After reading each line of the entries, give the number of lines that contain "xcount" and nothing else.

| Collected data entries |
________________________________________

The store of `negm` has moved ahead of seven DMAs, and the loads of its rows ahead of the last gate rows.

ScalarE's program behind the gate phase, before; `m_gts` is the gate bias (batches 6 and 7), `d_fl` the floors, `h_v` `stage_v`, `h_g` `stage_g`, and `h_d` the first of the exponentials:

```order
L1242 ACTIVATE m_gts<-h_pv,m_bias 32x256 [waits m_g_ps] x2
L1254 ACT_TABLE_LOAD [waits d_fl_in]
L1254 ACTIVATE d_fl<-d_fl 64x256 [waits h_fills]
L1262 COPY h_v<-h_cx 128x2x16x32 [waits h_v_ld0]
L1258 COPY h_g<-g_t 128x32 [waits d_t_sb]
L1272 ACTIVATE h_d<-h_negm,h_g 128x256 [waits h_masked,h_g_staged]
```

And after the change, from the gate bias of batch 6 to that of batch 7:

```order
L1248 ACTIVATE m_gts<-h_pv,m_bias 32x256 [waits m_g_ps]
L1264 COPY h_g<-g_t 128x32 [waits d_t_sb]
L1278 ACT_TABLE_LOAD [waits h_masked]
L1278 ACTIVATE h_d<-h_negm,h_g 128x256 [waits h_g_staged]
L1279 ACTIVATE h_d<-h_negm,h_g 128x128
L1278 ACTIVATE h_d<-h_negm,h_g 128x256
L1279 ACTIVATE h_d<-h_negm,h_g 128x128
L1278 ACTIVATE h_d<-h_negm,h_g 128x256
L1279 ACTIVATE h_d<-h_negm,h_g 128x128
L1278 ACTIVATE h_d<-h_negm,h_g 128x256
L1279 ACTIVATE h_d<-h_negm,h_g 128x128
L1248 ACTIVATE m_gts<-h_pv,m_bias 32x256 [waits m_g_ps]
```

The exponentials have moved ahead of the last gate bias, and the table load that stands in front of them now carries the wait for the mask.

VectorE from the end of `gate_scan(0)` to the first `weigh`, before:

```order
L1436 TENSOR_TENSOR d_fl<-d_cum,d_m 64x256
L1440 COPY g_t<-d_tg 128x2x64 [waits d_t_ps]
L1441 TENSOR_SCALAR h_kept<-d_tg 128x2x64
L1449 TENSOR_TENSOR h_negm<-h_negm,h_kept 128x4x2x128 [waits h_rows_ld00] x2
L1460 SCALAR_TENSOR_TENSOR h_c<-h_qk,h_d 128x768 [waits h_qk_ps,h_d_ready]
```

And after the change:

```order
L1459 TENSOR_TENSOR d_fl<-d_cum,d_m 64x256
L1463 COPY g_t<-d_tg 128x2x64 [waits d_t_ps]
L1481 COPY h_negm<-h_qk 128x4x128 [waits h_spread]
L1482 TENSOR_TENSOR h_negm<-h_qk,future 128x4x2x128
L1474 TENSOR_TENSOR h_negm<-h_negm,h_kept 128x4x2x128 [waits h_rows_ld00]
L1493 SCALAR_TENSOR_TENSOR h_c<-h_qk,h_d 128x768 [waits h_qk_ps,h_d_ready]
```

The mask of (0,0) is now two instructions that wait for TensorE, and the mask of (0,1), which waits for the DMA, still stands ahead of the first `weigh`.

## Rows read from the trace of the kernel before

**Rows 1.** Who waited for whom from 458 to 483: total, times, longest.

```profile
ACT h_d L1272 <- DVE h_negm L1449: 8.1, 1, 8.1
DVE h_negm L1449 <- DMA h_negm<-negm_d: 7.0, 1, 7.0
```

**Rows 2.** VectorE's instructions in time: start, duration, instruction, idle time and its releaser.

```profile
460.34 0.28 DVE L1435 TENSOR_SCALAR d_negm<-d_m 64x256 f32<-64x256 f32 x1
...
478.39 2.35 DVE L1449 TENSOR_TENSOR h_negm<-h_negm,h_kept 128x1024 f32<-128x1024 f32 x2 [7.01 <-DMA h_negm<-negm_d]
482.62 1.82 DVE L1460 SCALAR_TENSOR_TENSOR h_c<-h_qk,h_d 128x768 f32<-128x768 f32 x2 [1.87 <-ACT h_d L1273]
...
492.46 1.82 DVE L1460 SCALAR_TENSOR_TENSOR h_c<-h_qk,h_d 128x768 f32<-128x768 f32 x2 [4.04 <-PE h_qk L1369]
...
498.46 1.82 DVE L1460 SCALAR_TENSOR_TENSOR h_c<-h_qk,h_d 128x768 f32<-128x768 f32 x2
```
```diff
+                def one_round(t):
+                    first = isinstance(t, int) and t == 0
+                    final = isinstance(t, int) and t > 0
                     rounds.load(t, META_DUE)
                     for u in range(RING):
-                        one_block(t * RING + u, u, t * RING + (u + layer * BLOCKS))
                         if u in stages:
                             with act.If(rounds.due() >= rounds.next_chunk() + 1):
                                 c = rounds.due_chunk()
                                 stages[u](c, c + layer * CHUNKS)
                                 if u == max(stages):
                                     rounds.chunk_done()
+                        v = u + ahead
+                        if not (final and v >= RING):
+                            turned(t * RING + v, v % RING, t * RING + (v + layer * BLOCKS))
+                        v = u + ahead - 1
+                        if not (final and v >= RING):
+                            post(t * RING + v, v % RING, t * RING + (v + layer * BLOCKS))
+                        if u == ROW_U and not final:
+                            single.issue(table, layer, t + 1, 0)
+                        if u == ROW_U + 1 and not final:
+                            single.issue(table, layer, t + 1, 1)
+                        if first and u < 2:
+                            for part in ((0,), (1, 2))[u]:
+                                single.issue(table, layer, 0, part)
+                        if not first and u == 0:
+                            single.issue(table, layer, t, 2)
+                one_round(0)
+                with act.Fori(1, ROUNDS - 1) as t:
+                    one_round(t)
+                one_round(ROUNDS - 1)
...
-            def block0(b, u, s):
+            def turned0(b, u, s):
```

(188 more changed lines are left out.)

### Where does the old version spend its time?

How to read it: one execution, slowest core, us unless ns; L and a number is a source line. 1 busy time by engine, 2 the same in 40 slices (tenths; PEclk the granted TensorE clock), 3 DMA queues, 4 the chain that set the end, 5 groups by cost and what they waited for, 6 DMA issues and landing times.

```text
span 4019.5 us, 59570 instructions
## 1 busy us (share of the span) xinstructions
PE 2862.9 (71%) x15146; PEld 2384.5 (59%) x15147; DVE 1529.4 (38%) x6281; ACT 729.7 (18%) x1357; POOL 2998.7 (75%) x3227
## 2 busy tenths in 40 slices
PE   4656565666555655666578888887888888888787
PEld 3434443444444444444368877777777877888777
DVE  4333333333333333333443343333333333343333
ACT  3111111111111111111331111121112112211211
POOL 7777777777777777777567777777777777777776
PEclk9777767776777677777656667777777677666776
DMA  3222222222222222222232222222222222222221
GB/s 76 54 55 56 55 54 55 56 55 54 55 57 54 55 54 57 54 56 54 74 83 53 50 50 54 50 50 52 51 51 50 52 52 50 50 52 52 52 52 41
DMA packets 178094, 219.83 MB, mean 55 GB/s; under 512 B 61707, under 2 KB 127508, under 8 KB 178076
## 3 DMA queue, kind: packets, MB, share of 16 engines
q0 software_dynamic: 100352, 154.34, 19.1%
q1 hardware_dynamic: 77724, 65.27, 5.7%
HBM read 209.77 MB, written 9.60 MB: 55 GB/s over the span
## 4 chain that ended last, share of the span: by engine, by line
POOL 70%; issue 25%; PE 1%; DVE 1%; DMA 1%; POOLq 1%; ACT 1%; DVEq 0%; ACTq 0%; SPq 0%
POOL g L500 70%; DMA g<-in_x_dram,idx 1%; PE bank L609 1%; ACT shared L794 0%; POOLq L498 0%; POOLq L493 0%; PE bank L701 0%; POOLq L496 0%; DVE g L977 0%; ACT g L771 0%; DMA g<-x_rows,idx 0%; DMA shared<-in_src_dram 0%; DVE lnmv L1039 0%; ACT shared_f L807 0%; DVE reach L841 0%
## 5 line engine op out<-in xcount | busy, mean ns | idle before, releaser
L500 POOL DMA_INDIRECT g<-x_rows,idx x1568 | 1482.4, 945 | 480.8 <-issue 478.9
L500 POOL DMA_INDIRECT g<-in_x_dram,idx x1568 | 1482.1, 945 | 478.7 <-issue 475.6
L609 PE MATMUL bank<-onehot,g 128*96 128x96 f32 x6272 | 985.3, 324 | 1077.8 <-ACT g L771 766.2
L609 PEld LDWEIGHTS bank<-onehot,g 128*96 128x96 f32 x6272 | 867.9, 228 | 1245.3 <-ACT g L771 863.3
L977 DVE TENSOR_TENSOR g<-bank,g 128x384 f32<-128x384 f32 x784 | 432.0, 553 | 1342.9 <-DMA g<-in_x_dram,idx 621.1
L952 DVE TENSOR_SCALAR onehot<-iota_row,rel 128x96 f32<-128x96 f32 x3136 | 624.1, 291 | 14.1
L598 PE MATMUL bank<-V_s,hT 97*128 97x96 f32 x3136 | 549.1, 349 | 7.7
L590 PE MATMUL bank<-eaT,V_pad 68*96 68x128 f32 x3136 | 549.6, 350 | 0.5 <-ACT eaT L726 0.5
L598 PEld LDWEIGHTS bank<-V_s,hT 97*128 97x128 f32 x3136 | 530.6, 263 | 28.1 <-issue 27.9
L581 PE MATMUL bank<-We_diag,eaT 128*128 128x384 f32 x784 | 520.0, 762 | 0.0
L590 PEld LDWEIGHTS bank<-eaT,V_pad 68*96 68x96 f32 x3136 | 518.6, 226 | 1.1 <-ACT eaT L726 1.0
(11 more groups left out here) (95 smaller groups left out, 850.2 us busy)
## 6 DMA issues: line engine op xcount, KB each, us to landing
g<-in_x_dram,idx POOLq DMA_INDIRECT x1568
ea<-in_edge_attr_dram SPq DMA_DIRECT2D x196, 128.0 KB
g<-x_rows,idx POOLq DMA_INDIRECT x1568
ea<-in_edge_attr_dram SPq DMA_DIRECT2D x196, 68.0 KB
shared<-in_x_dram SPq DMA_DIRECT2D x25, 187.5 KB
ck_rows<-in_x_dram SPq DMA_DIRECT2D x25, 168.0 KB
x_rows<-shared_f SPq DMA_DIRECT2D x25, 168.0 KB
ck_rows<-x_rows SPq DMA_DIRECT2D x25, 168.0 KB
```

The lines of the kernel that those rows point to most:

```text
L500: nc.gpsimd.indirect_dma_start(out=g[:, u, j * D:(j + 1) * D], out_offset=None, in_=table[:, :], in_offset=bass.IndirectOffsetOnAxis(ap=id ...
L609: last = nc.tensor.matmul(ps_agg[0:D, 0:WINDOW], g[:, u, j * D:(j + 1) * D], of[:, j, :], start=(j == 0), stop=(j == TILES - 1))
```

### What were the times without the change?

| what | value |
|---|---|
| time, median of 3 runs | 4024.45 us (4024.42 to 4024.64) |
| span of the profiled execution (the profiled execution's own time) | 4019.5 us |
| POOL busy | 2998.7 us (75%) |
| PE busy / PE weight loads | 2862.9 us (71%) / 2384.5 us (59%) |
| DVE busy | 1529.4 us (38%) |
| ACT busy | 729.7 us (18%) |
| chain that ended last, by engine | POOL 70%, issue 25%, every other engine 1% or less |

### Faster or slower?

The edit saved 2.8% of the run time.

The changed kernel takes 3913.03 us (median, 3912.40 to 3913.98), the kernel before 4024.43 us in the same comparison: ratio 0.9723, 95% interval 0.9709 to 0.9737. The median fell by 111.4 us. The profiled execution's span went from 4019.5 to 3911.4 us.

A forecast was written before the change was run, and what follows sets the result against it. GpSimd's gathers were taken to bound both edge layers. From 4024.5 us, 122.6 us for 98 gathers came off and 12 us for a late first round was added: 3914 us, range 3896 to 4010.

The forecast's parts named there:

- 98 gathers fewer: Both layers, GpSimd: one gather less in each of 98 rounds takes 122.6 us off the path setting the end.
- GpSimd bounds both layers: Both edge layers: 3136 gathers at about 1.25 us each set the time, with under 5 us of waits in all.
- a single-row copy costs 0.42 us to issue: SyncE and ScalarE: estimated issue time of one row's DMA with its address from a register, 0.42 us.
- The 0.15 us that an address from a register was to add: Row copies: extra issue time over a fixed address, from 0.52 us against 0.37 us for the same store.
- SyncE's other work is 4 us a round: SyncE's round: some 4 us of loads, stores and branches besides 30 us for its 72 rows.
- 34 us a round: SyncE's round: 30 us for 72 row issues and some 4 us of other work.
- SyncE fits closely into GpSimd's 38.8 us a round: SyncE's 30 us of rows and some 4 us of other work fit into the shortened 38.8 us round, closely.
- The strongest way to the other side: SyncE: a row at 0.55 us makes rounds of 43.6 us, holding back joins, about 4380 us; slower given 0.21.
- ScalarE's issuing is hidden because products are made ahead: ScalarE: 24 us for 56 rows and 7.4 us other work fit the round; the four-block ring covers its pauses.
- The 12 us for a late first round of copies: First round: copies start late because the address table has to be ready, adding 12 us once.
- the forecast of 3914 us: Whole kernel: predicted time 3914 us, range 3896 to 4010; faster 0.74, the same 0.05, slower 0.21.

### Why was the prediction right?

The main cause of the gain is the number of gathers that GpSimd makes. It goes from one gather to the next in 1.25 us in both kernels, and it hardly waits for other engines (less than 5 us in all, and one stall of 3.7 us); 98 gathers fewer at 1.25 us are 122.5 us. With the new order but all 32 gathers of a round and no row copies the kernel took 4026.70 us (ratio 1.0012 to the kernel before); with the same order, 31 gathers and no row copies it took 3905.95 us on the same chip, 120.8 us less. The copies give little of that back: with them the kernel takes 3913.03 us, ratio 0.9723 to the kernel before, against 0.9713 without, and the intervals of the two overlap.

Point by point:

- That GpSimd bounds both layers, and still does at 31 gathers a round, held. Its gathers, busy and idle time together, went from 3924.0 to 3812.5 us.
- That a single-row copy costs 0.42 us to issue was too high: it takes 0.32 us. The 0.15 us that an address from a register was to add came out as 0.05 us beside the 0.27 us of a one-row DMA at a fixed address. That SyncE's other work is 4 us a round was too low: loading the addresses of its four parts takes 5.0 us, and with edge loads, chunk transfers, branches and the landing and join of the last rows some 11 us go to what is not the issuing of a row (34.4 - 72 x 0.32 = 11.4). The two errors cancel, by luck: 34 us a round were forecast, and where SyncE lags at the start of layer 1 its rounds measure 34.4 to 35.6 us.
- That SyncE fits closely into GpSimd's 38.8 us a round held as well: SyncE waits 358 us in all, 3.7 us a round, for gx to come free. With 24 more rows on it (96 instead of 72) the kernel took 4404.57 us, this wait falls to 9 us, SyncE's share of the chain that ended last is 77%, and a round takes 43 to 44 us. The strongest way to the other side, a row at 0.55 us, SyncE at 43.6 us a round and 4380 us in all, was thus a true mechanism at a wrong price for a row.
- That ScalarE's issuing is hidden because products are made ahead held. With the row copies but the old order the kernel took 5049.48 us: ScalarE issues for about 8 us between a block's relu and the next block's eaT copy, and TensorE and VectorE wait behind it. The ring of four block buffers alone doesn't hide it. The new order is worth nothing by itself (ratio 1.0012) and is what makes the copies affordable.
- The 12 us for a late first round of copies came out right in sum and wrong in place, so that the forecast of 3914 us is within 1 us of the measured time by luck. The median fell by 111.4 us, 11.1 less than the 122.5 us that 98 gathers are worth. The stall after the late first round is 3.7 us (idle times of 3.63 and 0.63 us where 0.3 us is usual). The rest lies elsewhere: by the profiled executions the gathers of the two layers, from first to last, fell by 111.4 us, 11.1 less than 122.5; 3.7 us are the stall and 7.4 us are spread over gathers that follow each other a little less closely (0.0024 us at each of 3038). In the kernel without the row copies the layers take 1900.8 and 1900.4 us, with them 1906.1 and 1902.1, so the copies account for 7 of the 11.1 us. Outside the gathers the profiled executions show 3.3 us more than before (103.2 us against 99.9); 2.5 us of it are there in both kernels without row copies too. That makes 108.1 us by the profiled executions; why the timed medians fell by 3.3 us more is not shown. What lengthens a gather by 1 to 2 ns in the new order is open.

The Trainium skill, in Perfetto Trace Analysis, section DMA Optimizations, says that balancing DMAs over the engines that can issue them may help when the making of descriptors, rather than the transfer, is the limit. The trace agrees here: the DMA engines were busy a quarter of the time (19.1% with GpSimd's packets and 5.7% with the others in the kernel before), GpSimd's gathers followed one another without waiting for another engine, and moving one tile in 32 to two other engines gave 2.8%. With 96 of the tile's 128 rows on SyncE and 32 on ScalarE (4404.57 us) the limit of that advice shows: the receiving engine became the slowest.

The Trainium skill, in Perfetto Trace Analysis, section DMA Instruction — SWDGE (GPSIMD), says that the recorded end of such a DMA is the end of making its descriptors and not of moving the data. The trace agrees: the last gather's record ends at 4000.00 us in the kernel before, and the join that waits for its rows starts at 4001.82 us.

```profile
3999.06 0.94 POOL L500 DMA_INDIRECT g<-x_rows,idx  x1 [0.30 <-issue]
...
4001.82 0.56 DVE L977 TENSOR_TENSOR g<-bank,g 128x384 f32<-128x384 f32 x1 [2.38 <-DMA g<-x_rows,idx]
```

________________________________________

| Output below |
2